Fit a model that predicts sensitivity as a function of the baseline score.

```
model <- lm_basic(sensitivity ~ 1 + baseline, data = pf)
reg_table(model, level = 0.95)
```

```
##
## Call:
## lm_basic(formula = sensitivity ~ 1 + baseline, data = pf)
##
## Residuals:
## Min 1Q Median 3Q Max
## -7.3533 -0.8905 0.0477 0.9890 6.4613
##
## Coefficients:
## Estimate 2.5 % 97.5 %
## (Intercept) 0.16645 0.03733 0.296
## baseline 0.93818 0.92830 0.948
##
## Residual standard error: 1.483 on 49058 degrees of freedom
## Multiple R-squared: 0.4139, Adjusted R-squared: 0.4139
## F-statistic: 3.465e+04 on 1 and 49058 DF, p-value: < 2.2e-16
```

Is the slope statistically significantly different from 1? Why is this an interesting question in the context of the data?

**Answer**: Yes, it is significantly different from 1. The range is from 0.92830 to 0.948.

Fit a regression model that uses both gender and the baseline score to predict your trait.

```
model <- lm_basic(sensitivity ~ 1 + baseline + gender, data = pf)
reg_table(model, level = 0.95)
```

```
##
## Call:
## lm_basic(formula = sensitivity ~ 1 + baseline + gender, data = pf)
##
## Residuals:
## Min 1Q Median 3Q Max
## -7.4486 -0.8698 0.0270 0.9565 6.3742
##
## Coefficients:
## Estimate 2.5 % 97.5 %
## (Intercept) 0.5419 0.4136 0.670
## baseline 0.9260 0.9163 0.936
## gendermale -0.5495 -0.5760 -0.523
##
## Residual standard error: 1.459 on 49057 degrees of freedom
## Multiple R-squared: 0.4331, Adjusted R-squared: 0.4331
## F-statistic: 1.874e+04 on 2 and 49057 DF, p-value: < 2.2e-16
```

Describe the slope for the gender term in words:

**Answer**: Its gives the extra amount of the sensitivity score for males (here, a decrease because of the negative sign) after accounting for the baseline.

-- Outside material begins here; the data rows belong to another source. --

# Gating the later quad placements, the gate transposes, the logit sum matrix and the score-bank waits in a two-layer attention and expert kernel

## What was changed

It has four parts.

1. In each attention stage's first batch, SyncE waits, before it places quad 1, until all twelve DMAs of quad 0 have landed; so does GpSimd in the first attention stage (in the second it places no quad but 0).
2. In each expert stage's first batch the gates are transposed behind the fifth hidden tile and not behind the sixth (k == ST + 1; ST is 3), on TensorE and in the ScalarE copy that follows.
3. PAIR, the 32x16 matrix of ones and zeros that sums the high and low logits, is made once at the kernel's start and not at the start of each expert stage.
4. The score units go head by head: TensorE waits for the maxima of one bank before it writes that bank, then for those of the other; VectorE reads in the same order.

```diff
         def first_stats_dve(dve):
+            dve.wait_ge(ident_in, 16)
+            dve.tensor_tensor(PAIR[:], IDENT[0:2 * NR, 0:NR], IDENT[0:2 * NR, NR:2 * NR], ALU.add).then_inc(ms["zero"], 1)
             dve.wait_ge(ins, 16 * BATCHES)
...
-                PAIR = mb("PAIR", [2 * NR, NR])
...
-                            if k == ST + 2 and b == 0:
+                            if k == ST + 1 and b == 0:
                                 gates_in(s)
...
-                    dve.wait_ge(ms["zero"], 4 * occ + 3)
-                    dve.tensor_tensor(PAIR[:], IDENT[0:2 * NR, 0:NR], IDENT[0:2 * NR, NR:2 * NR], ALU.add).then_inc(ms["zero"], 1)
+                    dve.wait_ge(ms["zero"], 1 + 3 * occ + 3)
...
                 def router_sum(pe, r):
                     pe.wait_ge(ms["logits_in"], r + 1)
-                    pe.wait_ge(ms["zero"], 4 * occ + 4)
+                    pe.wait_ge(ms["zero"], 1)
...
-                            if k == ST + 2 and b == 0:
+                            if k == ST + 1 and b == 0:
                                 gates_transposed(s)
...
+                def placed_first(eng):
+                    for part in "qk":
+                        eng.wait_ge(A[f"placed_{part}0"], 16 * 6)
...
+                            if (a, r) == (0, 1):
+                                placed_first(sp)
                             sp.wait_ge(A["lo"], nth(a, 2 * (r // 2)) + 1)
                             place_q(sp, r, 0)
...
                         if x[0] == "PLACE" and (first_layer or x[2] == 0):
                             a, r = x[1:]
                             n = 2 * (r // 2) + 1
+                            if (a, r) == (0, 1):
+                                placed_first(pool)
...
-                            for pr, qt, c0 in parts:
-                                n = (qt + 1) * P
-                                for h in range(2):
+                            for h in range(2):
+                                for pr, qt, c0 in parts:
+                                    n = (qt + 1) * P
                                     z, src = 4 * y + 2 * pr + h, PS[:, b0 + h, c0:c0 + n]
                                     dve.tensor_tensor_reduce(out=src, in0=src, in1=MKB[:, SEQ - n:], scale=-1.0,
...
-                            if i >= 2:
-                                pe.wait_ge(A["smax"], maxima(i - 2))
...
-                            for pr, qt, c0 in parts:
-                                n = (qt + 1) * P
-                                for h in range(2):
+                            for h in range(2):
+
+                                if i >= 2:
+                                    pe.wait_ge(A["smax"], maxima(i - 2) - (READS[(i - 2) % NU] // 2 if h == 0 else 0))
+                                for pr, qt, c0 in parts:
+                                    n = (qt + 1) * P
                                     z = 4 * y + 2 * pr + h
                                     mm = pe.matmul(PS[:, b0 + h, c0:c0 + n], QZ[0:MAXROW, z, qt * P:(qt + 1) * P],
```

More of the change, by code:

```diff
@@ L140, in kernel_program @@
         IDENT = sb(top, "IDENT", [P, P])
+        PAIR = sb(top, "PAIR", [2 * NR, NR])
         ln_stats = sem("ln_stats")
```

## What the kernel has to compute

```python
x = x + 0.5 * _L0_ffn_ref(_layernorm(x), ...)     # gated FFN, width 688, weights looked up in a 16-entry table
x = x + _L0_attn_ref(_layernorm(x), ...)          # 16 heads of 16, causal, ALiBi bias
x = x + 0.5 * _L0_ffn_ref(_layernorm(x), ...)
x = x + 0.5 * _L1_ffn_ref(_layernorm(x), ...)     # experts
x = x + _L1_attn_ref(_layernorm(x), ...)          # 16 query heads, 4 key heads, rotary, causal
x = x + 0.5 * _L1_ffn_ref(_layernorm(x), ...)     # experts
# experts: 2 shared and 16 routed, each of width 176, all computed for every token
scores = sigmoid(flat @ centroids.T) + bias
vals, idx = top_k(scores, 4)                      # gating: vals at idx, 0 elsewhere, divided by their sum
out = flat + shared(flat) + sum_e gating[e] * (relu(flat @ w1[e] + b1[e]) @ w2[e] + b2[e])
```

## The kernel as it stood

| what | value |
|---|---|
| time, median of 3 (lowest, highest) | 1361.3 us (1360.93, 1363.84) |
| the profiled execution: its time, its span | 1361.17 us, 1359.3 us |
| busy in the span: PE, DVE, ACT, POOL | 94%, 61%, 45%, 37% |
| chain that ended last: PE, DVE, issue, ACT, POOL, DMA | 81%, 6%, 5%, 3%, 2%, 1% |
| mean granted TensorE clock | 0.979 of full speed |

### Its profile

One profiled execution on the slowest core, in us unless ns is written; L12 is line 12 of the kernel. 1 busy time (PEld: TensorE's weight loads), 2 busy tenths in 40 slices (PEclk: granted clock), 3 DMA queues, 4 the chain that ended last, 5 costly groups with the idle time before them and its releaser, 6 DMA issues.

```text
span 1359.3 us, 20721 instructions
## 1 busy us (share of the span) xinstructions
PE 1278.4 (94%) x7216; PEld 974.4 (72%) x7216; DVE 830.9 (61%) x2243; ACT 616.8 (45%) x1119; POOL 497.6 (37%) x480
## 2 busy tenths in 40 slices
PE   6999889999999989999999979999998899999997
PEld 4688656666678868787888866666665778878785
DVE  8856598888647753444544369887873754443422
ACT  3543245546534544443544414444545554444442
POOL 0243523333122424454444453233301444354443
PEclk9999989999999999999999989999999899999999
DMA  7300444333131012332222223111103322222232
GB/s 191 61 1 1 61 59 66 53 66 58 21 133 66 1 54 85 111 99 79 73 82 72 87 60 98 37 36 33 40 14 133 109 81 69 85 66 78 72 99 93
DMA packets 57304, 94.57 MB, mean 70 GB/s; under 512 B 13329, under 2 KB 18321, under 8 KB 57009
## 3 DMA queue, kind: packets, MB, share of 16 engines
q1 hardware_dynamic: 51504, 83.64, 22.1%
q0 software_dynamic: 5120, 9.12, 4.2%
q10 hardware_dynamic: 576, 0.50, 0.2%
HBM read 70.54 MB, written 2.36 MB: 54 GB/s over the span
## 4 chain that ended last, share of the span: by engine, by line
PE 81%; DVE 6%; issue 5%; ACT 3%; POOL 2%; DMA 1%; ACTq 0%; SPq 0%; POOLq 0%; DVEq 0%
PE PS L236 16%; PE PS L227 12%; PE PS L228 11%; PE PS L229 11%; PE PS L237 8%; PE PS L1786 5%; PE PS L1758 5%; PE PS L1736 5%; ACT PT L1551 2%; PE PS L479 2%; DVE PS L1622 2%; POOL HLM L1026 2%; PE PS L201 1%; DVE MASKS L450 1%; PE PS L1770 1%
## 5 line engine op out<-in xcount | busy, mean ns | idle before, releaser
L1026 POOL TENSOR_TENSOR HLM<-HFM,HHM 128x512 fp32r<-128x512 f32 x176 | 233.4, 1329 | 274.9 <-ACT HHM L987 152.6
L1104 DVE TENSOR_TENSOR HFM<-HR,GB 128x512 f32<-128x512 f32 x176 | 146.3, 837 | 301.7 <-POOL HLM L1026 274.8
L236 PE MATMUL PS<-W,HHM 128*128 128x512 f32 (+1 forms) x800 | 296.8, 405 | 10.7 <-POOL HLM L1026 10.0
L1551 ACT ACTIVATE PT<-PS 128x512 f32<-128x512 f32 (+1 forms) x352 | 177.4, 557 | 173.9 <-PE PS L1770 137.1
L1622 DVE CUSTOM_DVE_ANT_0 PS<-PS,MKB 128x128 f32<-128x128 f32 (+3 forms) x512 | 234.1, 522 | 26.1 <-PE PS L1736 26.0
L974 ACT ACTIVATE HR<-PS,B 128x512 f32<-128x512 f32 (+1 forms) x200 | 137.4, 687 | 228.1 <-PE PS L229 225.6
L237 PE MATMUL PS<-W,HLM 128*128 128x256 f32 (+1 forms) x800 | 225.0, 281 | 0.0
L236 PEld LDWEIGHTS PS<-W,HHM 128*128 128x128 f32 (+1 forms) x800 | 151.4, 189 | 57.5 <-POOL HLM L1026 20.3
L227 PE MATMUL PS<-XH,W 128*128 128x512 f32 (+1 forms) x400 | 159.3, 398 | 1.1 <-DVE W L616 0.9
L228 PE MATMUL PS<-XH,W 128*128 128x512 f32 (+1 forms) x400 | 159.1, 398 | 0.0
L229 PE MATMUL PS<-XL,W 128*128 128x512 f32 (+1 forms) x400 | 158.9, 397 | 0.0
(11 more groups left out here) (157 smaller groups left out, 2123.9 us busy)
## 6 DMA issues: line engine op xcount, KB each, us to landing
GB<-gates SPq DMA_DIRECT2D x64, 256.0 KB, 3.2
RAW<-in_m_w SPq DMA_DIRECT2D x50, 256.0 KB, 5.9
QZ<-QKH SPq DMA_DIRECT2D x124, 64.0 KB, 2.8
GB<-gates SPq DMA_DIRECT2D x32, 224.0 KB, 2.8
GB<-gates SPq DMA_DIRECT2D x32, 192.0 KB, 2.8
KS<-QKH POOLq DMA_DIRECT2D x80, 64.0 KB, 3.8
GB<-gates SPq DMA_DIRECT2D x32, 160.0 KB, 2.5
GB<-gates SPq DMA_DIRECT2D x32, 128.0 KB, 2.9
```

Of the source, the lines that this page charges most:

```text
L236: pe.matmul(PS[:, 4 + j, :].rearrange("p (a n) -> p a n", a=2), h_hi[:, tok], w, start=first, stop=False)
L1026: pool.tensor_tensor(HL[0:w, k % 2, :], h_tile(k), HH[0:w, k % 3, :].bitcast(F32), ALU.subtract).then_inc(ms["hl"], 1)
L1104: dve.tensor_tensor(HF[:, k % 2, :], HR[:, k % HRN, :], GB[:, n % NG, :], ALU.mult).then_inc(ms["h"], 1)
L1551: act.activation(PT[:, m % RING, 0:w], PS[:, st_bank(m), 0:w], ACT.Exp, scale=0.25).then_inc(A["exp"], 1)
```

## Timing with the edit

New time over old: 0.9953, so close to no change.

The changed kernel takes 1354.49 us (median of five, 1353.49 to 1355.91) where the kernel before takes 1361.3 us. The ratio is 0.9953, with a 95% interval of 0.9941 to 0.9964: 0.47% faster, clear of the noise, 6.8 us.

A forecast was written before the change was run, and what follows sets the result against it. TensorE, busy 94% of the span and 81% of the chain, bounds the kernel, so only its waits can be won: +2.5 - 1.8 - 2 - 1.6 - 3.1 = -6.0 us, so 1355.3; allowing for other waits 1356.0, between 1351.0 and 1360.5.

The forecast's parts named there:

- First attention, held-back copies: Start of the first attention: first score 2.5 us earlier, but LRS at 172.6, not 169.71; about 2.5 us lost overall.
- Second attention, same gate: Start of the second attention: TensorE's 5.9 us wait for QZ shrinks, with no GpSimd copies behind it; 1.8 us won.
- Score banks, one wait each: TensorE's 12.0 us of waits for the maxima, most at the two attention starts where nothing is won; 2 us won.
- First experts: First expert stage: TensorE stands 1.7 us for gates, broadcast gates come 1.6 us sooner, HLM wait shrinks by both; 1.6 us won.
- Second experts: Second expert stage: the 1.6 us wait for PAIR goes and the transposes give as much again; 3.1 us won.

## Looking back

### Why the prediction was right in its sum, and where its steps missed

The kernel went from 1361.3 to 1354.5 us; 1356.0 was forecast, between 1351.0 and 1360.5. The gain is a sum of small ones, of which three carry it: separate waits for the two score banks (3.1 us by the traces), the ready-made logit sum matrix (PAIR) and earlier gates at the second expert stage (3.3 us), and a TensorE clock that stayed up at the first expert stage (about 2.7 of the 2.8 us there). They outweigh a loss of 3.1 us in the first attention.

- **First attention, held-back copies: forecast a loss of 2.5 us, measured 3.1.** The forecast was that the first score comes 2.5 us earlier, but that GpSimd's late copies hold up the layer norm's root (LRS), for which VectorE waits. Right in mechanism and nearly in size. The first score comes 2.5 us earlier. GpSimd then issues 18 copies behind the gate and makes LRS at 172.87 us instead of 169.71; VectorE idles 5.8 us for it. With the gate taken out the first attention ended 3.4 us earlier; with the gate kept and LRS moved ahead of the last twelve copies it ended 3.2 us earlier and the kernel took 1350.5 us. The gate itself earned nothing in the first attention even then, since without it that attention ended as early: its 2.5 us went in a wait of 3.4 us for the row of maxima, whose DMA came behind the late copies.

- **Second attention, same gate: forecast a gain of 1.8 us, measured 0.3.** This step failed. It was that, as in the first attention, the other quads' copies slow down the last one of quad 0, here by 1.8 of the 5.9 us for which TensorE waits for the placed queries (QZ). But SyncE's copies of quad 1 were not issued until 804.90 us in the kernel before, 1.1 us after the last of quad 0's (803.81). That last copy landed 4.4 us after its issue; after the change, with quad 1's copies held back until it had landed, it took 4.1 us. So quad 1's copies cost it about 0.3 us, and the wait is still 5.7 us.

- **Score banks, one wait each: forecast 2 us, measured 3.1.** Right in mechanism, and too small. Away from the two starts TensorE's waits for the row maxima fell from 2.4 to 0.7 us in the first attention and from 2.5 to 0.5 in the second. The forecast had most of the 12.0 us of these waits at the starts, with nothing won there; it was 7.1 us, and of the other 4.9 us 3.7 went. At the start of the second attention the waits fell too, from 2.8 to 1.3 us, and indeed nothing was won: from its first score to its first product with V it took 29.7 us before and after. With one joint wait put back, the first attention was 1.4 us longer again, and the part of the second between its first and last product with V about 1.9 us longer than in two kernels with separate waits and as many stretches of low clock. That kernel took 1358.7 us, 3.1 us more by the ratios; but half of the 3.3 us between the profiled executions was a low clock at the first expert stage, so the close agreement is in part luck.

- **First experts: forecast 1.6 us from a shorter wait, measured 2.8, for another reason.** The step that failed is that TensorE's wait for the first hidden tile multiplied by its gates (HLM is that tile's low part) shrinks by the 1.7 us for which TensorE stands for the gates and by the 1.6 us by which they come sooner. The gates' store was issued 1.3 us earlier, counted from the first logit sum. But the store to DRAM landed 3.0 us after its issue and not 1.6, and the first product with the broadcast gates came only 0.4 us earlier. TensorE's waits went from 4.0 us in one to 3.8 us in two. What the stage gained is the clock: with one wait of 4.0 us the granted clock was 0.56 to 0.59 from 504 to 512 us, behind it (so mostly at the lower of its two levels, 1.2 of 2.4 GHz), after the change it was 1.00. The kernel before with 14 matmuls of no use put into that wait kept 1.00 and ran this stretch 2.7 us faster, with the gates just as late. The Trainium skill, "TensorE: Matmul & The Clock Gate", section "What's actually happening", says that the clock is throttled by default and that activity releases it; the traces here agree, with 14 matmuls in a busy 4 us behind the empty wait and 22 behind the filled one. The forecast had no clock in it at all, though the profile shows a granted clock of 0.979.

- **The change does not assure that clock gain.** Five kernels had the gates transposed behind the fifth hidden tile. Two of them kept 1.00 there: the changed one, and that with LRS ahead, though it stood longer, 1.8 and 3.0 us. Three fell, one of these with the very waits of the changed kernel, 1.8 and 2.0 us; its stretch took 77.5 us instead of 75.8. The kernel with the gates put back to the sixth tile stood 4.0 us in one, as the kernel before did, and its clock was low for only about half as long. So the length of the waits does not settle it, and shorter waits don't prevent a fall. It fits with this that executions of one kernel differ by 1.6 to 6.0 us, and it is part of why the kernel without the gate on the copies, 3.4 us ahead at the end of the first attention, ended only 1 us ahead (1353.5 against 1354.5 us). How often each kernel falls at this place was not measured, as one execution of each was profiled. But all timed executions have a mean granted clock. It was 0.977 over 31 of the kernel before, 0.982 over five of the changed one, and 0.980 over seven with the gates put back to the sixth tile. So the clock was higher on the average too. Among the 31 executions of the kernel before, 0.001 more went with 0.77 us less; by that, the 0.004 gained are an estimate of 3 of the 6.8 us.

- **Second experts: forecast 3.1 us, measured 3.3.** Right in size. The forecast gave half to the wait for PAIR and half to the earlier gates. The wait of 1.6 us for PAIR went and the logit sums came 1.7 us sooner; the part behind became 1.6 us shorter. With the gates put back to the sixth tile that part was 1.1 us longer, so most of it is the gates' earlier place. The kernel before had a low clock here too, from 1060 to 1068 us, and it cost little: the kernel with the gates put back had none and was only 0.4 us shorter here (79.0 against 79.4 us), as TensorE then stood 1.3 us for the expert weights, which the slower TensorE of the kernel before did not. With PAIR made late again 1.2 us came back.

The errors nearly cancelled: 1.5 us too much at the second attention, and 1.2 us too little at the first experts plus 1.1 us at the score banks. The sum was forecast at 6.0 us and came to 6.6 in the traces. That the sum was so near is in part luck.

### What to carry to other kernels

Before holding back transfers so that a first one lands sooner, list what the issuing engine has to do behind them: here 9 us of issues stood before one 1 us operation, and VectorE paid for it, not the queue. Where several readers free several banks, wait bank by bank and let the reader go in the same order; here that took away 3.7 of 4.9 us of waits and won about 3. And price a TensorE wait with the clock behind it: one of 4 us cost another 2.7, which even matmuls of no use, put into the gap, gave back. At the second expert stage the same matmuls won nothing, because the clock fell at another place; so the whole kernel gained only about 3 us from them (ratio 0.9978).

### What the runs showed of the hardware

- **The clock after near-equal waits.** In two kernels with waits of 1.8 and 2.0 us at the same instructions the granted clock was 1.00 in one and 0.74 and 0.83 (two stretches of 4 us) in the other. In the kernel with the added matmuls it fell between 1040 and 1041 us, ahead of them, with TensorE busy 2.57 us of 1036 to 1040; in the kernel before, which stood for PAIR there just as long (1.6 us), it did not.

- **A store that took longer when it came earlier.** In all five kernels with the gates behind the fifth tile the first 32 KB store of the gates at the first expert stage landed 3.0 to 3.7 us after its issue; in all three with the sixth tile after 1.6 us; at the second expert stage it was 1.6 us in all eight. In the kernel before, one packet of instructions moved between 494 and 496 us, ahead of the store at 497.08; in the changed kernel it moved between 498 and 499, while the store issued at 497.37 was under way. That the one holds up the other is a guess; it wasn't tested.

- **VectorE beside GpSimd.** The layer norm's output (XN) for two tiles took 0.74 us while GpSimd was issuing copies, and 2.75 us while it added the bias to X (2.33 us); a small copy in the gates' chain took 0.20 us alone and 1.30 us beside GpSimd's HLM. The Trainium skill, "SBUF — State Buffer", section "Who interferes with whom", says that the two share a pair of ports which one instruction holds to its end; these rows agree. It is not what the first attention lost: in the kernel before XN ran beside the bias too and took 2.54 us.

Add predictions from the previous model to `pf`

.

`pf <- add_prediction(pf, model)`

Plot the baseline score as a function of `model_pred`

, coloring the points base on the gender variable.

```
ggplot(pf, aes(model_pred, baseline)) +
geom_point(aes(color = gender))
```

What do the predicted values look like?

**Answer**: These are two parallel lines, just as we would expect given the model.